PGAツアーアジア担当ディレクターのコーリー・ヨシムラさんが米ツアーのホットな情報をお届けする隔週連載「PGAツアーHOTLINE」。第34回はアダム・スコットが大躍進を遂げる転機となった試合について。

ARRANGE/Mika Kawano PHOTO/Blue Sky Photos

PGAツアーのプレーオフシリーズ第1戦「セントジュード選手権」で5位タイに入ったアダム。2戦目のBMW選手権の出場資格であるフェデックスカップポイント70位以内に滑り込んだ

チームメイトのカブレラとマスターズで激闘

米国対インターナショナル(欧州を除く世界選抜)のチーム戦「プレジデンツカップ」が、9月に開催されます。2年に1度のビッグイベントの出場メンバーはまだ決まっていませんが、今回はインターナショナルチームで大会10度目の出場を目指すアダム・スコットにスポットを当てます。

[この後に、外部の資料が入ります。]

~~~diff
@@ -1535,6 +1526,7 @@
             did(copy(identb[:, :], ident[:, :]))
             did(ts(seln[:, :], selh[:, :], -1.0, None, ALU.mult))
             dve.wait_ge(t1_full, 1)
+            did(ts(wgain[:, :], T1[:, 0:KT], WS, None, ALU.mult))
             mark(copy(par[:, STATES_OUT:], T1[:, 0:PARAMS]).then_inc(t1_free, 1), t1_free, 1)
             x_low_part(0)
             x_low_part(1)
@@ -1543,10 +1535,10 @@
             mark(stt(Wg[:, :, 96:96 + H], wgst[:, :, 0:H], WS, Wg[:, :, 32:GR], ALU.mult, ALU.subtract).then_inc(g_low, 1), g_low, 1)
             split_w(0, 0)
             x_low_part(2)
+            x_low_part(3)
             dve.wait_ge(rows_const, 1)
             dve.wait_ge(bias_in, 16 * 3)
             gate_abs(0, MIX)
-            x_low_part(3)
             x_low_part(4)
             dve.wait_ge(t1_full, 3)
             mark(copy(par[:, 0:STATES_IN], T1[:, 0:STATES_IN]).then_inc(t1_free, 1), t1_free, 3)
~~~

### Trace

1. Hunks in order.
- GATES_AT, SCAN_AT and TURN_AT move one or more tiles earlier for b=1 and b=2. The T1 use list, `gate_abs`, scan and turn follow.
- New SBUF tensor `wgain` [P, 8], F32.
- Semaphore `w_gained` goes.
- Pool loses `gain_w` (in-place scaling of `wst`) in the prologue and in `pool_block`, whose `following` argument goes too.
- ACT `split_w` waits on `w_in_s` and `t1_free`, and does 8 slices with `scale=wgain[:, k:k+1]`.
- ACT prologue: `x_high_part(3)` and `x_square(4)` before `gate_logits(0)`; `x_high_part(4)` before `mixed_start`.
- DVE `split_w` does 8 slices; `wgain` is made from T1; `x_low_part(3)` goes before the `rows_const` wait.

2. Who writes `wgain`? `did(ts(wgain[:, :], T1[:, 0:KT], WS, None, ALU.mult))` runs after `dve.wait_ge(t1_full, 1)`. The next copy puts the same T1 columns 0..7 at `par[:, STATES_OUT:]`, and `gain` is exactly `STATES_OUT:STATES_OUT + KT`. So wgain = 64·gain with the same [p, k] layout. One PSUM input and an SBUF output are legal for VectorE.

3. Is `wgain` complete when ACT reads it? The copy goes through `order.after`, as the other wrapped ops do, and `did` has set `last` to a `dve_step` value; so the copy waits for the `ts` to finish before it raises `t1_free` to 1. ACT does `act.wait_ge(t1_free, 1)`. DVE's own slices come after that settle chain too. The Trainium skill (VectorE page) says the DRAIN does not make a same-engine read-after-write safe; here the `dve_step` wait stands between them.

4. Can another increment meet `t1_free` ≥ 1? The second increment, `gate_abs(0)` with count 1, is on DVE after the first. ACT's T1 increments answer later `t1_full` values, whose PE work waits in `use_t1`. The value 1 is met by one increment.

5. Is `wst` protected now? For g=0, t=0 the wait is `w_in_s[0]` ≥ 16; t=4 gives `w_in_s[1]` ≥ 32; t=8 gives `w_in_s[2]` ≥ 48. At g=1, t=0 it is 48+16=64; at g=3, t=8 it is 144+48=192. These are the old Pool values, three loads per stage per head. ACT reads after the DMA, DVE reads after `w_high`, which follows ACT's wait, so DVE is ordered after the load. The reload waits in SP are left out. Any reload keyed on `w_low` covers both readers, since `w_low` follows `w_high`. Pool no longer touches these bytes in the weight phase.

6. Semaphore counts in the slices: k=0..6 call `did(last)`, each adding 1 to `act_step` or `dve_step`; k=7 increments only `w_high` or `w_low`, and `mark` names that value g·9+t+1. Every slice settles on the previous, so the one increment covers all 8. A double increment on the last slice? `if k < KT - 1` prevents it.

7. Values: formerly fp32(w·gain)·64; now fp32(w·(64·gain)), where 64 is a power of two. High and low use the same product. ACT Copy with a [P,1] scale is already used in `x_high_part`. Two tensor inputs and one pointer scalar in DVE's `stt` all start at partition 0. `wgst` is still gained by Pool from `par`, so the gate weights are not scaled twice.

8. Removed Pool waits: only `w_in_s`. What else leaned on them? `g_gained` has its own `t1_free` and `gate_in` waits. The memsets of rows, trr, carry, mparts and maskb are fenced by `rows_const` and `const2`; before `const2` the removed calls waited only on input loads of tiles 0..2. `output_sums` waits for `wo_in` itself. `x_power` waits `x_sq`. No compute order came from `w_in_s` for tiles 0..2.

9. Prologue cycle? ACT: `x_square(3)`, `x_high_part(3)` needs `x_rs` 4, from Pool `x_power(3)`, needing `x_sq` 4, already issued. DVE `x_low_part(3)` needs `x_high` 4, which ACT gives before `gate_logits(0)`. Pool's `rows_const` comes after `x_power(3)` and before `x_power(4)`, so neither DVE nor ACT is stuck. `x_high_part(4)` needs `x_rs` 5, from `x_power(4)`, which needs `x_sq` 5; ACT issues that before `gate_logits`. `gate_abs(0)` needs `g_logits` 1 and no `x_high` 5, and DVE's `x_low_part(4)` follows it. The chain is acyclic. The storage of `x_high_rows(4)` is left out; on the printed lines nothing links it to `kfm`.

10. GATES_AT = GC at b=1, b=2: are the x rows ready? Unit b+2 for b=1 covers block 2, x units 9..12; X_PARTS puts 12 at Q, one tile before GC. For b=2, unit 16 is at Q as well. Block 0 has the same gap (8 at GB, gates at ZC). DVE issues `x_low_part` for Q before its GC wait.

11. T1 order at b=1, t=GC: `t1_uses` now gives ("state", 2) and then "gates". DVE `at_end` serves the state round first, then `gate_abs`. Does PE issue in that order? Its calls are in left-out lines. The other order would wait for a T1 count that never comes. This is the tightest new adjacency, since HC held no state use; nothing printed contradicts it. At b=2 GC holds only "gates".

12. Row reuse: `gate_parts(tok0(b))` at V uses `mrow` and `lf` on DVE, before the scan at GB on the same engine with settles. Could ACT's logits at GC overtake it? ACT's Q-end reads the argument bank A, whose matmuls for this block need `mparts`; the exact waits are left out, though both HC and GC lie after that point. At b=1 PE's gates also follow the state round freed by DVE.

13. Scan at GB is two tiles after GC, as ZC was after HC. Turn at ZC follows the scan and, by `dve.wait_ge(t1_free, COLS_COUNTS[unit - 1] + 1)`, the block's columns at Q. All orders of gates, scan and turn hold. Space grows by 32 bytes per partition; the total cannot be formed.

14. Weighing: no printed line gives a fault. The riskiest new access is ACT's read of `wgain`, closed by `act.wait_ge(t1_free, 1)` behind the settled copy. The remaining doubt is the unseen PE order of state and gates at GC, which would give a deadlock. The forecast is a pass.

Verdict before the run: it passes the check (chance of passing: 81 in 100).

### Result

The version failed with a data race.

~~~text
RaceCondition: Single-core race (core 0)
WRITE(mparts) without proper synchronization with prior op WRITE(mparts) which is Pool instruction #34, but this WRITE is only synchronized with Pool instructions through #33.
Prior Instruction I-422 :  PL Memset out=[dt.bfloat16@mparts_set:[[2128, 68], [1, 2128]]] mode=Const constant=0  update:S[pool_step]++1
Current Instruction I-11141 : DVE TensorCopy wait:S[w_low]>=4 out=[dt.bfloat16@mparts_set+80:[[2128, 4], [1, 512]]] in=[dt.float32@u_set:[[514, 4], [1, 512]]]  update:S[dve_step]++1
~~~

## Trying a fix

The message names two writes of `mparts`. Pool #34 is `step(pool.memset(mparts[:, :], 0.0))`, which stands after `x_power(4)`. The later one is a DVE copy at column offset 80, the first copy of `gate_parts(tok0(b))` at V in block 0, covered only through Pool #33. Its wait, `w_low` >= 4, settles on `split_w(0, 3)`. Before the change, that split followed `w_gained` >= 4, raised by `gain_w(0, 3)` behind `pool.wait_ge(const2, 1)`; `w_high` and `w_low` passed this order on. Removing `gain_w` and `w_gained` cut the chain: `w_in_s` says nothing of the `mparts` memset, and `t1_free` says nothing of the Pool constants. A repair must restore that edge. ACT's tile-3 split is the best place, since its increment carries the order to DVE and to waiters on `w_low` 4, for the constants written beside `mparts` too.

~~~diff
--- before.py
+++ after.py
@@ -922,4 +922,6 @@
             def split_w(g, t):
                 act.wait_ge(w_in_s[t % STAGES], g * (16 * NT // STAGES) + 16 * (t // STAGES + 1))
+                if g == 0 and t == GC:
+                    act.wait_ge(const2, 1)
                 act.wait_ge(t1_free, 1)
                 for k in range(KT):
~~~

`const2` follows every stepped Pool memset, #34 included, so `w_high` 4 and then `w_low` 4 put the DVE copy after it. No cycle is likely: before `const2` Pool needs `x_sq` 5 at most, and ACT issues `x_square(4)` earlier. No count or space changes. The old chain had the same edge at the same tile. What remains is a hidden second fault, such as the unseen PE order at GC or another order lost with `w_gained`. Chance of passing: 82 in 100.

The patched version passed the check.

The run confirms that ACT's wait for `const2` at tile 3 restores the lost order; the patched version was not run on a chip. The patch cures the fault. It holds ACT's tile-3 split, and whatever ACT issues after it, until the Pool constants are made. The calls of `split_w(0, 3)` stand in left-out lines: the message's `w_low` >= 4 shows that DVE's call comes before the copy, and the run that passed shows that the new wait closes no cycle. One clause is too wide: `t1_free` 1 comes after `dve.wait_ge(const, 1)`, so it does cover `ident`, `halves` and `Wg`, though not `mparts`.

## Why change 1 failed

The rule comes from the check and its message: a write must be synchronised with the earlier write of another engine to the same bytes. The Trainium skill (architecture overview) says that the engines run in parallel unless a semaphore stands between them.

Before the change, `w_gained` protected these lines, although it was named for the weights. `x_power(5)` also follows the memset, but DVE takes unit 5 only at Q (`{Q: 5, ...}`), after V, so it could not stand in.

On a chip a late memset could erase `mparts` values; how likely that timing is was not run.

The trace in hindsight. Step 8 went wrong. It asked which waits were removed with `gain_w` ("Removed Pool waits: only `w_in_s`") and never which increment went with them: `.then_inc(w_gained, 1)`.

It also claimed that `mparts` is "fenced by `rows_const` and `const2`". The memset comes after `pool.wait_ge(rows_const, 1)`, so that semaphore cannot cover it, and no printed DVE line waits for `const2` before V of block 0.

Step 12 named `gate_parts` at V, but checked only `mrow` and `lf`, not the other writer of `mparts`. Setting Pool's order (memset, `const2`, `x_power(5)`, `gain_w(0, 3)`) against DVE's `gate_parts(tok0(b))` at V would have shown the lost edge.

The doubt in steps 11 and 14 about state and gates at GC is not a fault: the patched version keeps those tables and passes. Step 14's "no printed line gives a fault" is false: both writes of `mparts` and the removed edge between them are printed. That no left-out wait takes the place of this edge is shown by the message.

現在アダムのポイントランクによる出場順位は8位。自動的に出られるのが8位までなので当落線上。「トレバー(イメルマン主将)のためにもメンバー入りしたい。でもキャプテンピックで彼に僕を選ばせるようなことはしたくない。アメリカ(クエールホローが舞台)は僕が主戦場にしている場所だから、絶対自力で出場権を勝ち取りたい」。

さすがはツアー屈指のナイスガイ。教科書のような美しいスウィングで世界ランク1位にも輝いたオージーは、前
回大会まで44マッチに出場し19ポイント(部門トップのアーニー・エルスに2ポイント差)を稼いでいます。

転機になったのは09年。当時の彼は世界ランク58位でフェデックスのポイントランクも116位。ゴルフの迷路にはまっていたときキャプテンピックで出場権を得たことが、その後のマスターズ(13年)優勝に繋がったのだそうです。

「世界のベストと戦わなければならない舞台でごまかしは利きません。堂々と持てる力を出し尽くす。あのときトッププレーヤーと対戦してつかんだ自信が、その後のモチベーションになった。機会を与えられることの尊さを感じました」

翌年彼はスランプを抜け出し、ツアー7勝目を挙げメジャー制覇への道を突き進みます。13年のマスターズの最終ホールでバーディを決めた彼が激しいガッツポーズを見せながら「カモン・オージー!」と叫んだシーンは印象的です。そしてプレーオフを戦ったのがプレジデンツカップのチームメイト、アンヘル・カブレラ。アルゼンチンのヒーローを破り栄冠に輝いたとき、アダムは09年にカブレラから言われた言葉を思い出したといいます。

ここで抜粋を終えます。